[Work request] What this exercise requires is a verbatim reproduction of the data below.

[Exercise data]
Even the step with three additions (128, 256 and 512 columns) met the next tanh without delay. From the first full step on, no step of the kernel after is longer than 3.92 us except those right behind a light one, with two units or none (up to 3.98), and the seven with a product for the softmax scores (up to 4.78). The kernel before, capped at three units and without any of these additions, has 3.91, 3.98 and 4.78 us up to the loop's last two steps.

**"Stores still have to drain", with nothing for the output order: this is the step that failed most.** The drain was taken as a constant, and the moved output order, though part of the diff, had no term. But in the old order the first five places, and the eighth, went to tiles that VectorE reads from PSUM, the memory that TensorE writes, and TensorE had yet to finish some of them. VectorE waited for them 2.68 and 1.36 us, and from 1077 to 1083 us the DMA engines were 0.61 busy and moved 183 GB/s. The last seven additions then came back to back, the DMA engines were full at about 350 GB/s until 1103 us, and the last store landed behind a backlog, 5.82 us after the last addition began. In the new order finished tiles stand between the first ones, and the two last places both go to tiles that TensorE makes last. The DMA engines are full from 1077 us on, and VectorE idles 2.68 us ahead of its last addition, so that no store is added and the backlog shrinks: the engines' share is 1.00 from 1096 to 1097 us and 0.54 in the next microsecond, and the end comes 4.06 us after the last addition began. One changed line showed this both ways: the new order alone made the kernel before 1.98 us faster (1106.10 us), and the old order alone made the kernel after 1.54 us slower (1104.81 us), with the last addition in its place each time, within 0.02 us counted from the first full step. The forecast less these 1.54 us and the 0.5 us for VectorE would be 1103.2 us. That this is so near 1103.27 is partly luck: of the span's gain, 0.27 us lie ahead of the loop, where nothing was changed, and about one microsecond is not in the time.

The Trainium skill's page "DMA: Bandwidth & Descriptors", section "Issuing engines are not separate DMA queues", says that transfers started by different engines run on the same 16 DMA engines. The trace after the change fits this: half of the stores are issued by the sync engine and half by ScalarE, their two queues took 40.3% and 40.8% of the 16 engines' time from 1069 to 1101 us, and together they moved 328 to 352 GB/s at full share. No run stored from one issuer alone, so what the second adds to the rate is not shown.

[Result of the exercise]
Even the step with three additions (128, 256 and 512 columns) met the next tanh without delay. From the first full step on, no step of the kernel after is longer than 3.92 us except those right behind a light one, with two units or none (up to 3.98), and the seven with a product for the softmax scores (up to 4.78). The kernel before, capped at three units and without any of these additions, has 3.91, 3.98 and 4.78 us up to the loop's last two steps.

**"Stores still have to drain", with nothing for the output order: this is the step that failed most.** The drain was taken as a constant, and the moved output order, though part of the diff, had no term. But in the old order the first five places, and the eighth, went to tiles that VectorE reads from PSUM, the memory that TensorE writes, and TensorE had yet to finish some of them. VectorE waited for them 2.68 and 1.36 us, and from 1077 to 1083 us the DMA engines were 0.61 busy and moved 183 GB/s. The last seven additions then came back to back, the DMA engines were full at about 350 GB/s until 1103 us, and the last store landed behind a backlog, 5.82 us after the last addition began. In the new order finished tiles stand between the first ones, and the two last places both go to tiles that TensorE makes last. The DMA engines are full from 1077 us on, and VectorE idles 2.68 us ahead of its last addition, so that no store is added and the backlog shrinks: the engines' share is 1.00 from 1096 to 1097 us and 0.54 in the next microsecond, and the end comes 4.06 us after the last addition began. One changed line showed this both ways: the new order alone made the kernel before 1.98 us faster (1106.10 us), and the old order alone made the kernel after 1.54 us slower (1104.81 us), with the last addition in its place each time, within 0.02 us counted from the first full step. The forecast less these 1.54 us and the 0.5 us for VectorE would be 1103.2 us. That this is so near 1103.27 is partly luck: of the span's gain, 0.27 us lie ahead of the loop, where nothing was changed, and about one microsecond is not in the time.

The Trainium skill's page "DMA: Bandwidth & Descriptors", section "Issuing engines are not separate DMA queues", says that transfers started by different engines run on the same 16 DMA engines. The trace after the change fits this: half of the stores are issued by the sync engine and half by ScalarE, their two queues took 40.3% and 40.8% of the 16 engines' time from 1069 to 1101 us, and together they moved 328 to 352 GB/s at full share. No run stored from one issuer alone, so what the second adds to the rate is not shown.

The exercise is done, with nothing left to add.